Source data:

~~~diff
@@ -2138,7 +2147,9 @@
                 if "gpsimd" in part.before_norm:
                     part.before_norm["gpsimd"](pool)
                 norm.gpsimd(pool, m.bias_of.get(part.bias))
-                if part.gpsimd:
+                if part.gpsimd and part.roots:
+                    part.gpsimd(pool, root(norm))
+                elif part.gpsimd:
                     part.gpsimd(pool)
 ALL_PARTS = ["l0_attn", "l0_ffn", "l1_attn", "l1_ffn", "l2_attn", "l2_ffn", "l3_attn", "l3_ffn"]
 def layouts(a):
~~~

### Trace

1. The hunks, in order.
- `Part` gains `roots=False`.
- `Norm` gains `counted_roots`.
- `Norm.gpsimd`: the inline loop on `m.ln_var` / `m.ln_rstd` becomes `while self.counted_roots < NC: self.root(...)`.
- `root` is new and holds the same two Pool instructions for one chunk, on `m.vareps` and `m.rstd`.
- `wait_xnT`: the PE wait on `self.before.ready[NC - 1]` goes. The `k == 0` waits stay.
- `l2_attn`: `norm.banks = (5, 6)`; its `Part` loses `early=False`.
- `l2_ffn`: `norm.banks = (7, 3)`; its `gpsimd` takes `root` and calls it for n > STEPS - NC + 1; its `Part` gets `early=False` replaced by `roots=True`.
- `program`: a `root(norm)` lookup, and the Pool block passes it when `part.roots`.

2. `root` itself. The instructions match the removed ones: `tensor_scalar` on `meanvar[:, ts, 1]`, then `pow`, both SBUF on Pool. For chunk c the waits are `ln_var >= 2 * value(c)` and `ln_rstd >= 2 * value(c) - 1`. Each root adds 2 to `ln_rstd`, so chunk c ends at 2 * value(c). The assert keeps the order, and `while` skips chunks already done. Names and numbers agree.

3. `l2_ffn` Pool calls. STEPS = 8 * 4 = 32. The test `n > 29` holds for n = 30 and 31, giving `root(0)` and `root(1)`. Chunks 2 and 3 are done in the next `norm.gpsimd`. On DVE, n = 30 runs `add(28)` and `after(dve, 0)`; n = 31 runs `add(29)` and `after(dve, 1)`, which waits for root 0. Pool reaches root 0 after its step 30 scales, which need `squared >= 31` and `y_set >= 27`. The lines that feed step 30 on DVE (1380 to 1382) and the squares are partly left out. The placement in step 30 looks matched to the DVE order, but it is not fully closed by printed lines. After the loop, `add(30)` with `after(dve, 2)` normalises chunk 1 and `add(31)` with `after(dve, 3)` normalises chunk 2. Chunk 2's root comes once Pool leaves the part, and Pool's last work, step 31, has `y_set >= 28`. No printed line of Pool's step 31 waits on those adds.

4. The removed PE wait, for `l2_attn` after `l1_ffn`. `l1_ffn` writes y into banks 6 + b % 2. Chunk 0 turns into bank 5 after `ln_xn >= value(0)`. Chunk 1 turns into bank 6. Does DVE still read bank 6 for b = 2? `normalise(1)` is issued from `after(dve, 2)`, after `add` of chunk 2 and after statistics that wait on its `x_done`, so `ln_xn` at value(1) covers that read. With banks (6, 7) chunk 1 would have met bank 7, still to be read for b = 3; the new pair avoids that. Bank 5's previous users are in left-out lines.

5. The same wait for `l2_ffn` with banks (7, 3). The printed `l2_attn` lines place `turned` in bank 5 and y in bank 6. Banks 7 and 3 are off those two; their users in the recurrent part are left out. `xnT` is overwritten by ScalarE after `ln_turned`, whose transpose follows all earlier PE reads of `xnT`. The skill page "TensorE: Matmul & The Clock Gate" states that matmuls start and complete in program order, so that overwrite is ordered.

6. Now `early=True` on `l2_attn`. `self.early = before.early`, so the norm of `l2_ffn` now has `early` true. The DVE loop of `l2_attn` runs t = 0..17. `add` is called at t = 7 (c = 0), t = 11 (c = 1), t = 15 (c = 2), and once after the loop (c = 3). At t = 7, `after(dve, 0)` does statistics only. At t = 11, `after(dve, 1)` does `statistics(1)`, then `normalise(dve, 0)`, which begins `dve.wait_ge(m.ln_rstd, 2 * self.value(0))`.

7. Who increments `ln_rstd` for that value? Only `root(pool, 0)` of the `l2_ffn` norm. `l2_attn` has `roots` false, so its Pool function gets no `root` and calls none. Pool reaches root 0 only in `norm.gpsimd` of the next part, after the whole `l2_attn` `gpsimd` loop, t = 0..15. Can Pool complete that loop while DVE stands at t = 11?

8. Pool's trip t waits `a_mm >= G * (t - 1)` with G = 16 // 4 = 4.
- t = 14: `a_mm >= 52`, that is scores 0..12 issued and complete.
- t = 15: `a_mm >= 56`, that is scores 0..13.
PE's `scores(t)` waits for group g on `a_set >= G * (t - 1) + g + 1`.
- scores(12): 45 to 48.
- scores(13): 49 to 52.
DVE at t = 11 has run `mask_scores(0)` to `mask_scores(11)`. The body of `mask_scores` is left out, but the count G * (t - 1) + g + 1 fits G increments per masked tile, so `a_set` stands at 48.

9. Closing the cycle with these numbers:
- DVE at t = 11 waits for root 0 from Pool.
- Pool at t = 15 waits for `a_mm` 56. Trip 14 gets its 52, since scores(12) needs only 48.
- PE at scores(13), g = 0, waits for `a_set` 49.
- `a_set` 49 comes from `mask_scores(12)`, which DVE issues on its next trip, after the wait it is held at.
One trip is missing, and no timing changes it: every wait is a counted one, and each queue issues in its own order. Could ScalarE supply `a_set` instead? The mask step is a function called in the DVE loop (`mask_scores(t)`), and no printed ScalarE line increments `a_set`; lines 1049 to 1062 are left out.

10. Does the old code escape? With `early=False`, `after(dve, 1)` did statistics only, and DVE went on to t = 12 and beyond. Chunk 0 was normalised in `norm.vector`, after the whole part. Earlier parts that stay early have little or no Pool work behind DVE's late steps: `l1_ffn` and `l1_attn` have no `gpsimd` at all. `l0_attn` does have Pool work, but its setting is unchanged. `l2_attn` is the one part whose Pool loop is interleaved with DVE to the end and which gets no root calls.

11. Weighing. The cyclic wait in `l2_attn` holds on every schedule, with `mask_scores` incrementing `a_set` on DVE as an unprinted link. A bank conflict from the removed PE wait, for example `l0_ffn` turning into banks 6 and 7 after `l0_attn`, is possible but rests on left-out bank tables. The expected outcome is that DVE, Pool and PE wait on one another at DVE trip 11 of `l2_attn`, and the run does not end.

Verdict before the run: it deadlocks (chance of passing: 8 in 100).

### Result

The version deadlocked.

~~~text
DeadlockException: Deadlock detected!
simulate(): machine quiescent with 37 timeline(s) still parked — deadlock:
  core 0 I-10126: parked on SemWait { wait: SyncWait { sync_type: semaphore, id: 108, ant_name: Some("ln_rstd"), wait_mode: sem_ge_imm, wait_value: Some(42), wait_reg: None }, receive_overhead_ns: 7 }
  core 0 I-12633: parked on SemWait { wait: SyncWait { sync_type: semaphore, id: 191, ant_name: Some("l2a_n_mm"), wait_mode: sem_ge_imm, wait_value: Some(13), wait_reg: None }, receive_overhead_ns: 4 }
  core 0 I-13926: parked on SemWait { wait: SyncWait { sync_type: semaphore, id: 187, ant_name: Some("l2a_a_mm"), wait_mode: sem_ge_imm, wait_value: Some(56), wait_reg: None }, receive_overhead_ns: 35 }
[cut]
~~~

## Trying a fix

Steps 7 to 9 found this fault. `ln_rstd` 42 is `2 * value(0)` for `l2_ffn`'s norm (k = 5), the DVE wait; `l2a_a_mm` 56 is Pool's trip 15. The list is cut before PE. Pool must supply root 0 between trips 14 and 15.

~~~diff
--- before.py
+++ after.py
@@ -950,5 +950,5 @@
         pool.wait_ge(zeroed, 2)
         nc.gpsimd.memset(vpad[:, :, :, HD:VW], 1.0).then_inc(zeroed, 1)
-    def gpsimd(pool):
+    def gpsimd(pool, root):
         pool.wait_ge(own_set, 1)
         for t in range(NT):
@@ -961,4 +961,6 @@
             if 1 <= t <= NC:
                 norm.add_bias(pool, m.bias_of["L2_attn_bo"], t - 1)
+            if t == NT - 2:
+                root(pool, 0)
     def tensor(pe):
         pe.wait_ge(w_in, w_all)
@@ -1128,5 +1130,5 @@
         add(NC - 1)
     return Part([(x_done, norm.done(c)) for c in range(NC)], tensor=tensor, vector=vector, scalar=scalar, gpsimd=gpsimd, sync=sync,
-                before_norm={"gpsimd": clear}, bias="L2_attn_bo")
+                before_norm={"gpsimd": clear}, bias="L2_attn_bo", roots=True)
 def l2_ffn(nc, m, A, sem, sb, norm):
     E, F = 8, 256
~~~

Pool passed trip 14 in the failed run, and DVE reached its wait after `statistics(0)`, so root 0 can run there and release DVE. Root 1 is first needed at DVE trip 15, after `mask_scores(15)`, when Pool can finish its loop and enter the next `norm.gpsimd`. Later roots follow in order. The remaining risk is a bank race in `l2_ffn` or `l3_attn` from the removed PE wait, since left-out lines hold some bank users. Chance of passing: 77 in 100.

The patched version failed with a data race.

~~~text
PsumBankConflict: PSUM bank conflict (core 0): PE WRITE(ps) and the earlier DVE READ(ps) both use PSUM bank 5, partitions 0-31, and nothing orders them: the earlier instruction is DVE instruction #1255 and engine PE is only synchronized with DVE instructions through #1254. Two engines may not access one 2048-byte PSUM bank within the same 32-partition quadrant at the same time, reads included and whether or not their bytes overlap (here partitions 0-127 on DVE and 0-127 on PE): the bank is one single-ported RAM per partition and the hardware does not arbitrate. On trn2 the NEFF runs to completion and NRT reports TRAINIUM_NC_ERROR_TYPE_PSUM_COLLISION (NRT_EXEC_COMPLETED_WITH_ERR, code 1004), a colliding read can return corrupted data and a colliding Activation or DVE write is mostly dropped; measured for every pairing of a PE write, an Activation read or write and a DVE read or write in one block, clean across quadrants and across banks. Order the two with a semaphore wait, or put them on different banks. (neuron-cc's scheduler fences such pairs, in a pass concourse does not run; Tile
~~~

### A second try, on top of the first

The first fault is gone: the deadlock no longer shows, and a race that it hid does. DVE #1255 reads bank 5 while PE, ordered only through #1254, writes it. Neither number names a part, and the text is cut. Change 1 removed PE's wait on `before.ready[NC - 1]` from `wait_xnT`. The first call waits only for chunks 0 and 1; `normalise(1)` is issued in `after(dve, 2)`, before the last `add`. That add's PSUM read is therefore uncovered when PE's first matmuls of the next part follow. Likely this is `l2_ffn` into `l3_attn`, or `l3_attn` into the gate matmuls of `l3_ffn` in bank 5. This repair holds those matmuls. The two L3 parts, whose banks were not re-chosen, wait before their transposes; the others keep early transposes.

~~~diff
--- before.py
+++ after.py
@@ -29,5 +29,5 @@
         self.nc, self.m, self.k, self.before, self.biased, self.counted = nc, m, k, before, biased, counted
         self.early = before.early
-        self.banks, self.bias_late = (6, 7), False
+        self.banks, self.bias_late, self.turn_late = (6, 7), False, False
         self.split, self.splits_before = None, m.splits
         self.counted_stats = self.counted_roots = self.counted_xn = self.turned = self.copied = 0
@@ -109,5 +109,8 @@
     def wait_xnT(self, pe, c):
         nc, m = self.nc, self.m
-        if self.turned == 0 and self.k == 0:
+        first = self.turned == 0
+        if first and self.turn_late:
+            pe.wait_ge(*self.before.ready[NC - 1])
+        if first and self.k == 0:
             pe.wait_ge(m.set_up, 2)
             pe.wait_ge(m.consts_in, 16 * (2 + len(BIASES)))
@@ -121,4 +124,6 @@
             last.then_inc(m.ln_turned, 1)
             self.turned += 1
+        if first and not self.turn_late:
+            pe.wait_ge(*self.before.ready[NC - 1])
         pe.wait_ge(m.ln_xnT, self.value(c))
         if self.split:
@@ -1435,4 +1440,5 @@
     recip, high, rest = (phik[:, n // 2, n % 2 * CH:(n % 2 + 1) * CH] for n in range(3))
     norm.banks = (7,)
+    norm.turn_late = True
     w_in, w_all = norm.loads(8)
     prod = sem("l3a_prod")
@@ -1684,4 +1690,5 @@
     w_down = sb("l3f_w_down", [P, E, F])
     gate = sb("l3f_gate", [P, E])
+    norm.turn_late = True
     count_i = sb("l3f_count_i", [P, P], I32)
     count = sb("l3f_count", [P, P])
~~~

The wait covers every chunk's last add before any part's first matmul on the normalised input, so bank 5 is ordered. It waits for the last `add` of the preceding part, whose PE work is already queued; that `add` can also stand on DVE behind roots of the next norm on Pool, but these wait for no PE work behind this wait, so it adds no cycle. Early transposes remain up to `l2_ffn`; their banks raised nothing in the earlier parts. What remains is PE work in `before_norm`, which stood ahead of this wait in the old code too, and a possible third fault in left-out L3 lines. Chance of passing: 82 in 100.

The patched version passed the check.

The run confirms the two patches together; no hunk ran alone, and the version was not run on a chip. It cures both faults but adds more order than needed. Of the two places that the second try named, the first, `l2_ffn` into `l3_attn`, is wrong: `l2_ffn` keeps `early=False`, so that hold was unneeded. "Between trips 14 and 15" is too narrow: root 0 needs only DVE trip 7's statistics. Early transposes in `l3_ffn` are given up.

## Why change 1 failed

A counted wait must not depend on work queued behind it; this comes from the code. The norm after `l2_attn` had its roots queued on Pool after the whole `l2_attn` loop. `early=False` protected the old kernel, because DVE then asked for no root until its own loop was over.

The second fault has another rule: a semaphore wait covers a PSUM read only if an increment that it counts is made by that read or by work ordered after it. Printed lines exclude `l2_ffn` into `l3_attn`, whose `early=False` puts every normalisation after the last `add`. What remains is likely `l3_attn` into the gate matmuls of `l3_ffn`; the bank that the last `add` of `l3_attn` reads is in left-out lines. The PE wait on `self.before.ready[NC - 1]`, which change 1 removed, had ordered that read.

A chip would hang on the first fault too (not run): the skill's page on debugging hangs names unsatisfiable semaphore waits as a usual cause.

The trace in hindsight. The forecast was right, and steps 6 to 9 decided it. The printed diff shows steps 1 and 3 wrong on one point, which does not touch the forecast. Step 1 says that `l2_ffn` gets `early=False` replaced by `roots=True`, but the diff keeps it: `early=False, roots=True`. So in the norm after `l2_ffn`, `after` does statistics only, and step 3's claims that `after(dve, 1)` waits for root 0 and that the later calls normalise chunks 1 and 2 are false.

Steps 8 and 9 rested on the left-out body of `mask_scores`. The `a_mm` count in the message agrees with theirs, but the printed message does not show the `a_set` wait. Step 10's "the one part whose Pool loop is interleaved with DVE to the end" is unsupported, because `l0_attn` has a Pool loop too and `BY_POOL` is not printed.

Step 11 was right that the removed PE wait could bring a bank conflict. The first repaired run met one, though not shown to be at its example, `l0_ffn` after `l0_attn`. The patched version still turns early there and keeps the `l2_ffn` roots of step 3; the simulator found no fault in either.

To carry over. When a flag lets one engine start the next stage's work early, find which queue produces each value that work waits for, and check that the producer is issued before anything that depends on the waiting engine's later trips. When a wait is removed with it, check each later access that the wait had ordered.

### Task goal:
Using the data above, reproduce exactly the lines from the line that contains "5. The same" through the line that contains "so the norm", including both.

### Exercise output:
5. The same wait for `l2_ffn` with banks (7, 3). The printed `l2_attn` lines place `turned` in bank 5 and y in bank 6. Banks 7 and 3 are off those two; their users in the recurrent part are left out. `xnT` is overwritten by ScalarE after `ln_turned`, whose transpose follows all earlier PE reads of `xnT`. The skill page "TensorE: Matmul & The Clock Gate" states that matmuls start and complete in program order, so that overwrite is ordered.

6. Now `early=True` on `l2_attn`. `self.early = before.early`, so the norm of `l2_ffn` now has `early` true. The DVE loop of `l2_attn` runs t = 0..17. `add` is called at t = 7 (c = 0), t = 11 (c = 1), t = 15 (c = 2), and once after the loop (c = 3). At t = 7, `after(dve, 0)` does statistics only. At t = 11, `after(dve, 1)` does `statistics(1)`, then `normalise(dve, 0)`, which begins `dve.wait_ge(m.ln_rstd, 2 * self.value(0))`.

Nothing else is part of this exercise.